La piraterie a en effet diminué ces dernières années. Selon le Bureau maritime international, le pic des attaques signalées a été atteint en 2010, avec 445 tentatives dans toutes les régions. Deux ans plus tard, elles sont passées sous la barre des trois cents grâce à une forte baisse au large de la Corne de l'Afrique. Une conséquence du déploiement de forces armées sous l'égide de l'Union européenne (opération Atalante, à partir de 2008) et de l'Otan («Task Force 151», à partir de 2009) ainsi qu'à la stabilisation de la situation en Somalie, note l'étude d'impact sur le projet de loi.

La France a aussi proposé aux armateurs d'embarquer des équipes armées de militaires français. «Les armateurs doivent en faire la demande, explique le ministère de la Défense, et le Premier ministre prend la décision après notre accord.» 70% des demandes ont été acceptées, sur une trentaine au total.

Infréquentables cow-boys

Les armateurs prennent alors à leur charge prennent les frais des militaires, qui continuent d'être payés par le ministère. Le dispositif a fait grincer des dents des dirigeants de sociétés militaires privées, qui y voyaient une concurrence déloyale et une utilisation à des fins privées de la puissance publique, leur renvoyant en creux une image peu flatteuse d'infréquentables cow-boys.
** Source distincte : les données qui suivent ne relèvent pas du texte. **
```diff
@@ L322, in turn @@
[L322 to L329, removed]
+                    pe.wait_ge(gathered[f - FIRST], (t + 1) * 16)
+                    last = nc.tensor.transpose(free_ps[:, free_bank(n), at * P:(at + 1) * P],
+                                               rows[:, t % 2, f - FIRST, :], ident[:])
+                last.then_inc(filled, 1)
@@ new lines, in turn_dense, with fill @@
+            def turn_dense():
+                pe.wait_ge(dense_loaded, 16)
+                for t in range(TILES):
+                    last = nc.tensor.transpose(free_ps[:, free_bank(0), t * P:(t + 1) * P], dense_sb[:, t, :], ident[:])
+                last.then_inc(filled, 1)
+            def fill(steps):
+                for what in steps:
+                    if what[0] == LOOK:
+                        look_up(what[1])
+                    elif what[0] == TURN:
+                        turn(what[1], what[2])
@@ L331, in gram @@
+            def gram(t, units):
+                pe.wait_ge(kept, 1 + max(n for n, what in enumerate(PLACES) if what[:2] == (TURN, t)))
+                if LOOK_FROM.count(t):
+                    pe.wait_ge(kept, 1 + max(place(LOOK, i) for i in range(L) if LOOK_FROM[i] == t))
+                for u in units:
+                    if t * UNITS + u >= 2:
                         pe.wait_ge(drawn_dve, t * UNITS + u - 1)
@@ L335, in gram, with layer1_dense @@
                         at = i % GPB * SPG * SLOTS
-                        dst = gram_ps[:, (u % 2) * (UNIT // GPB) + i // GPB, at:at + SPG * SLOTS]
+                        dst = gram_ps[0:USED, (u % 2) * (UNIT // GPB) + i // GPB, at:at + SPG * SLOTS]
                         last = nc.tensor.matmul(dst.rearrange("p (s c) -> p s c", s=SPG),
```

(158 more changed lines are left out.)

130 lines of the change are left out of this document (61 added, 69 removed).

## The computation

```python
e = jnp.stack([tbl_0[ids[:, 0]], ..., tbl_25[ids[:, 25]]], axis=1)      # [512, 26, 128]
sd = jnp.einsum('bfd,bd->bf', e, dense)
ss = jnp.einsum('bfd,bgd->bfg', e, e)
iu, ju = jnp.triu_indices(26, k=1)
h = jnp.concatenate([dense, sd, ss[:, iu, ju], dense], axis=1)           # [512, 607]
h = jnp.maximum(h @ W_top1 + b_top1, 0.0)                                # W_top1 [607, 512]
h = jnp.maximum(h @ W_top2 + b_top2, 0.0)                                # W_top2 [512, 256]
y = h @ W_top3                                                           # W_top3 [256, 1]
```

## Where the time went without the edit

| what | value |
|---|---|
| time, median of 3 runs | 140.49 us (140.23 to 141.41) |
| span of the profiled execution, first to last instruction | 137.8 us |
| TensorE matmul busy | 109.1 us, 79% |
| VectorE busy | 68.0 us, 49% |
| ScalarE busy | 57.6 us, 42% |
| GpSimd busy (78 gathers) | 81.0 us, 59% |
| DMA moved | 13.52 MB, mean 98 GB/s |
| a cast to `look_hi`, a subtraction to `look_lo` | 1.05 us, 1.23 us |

Un ancien consultant pour la sécurité des plate-formes pétrolières, fin connaisseur du Golfe de Guinée, est sceptique sur l'emploi d'hommes armés. Il a observé l'évolution des solutions élaborées pour lutter contre la piraterie et la montée en puissance de propositions de plus en plus radicales:

«Au début des années 2000, les consignes étaient d'éviter d'avoir des armes à bord et de pouvoir s'enfermer à l'intérieur du navire en cas d'attaque. Puis la tendance était à la discrétion à l'approche de zones dangereuses, comme le détroit de Malacca.»

D'autant que la présence d'armes à proximité de plateformes pétrolières ne le rassure pas du tout.

Attente des décrets

Le texte de loi, préparé en interministériel avec le concours de l'Intérieur, des Affaires étrangères, de la Justice et de la Défense, laisse à des décrets d'application le soin de préciser des points cruciaux: les zones concernées, le nombre d'armes autorisées à bord, les modalités d'attribution d'autorisations aux «entreprises privées de protection des navires»

Pour ce dernier point, le Conseil national des activités privées de sécurité (Cnaps) jouera un rôle central, tant pour distribuer les autorisations que pour contrôler le respect de la règlementation. Sauf que ses moyens permettent difficilement des visites inopinées dans les ports où embarquent les gardes armées.

Difficile d'imaginer une ouverture à d'autres domaines que la piraterie dans ces conditions, comme le réclament les entreprises françaises. À défaut d'énoncer une doctrine sur les sociétés militaires privées, le ministère de la Défense renvoie à une déclaration de Jean-Yves Le Drian le 12 septembre devant la commission de la Défense du Sénat:

«Je suis défavorable [à la reconnaissance des sociétés militaires privées] pour l'armée de Terre, car cela s'apparenterait à du mercenariat, ce qui est contraire à notre tradition républicaine et à nos convictions.»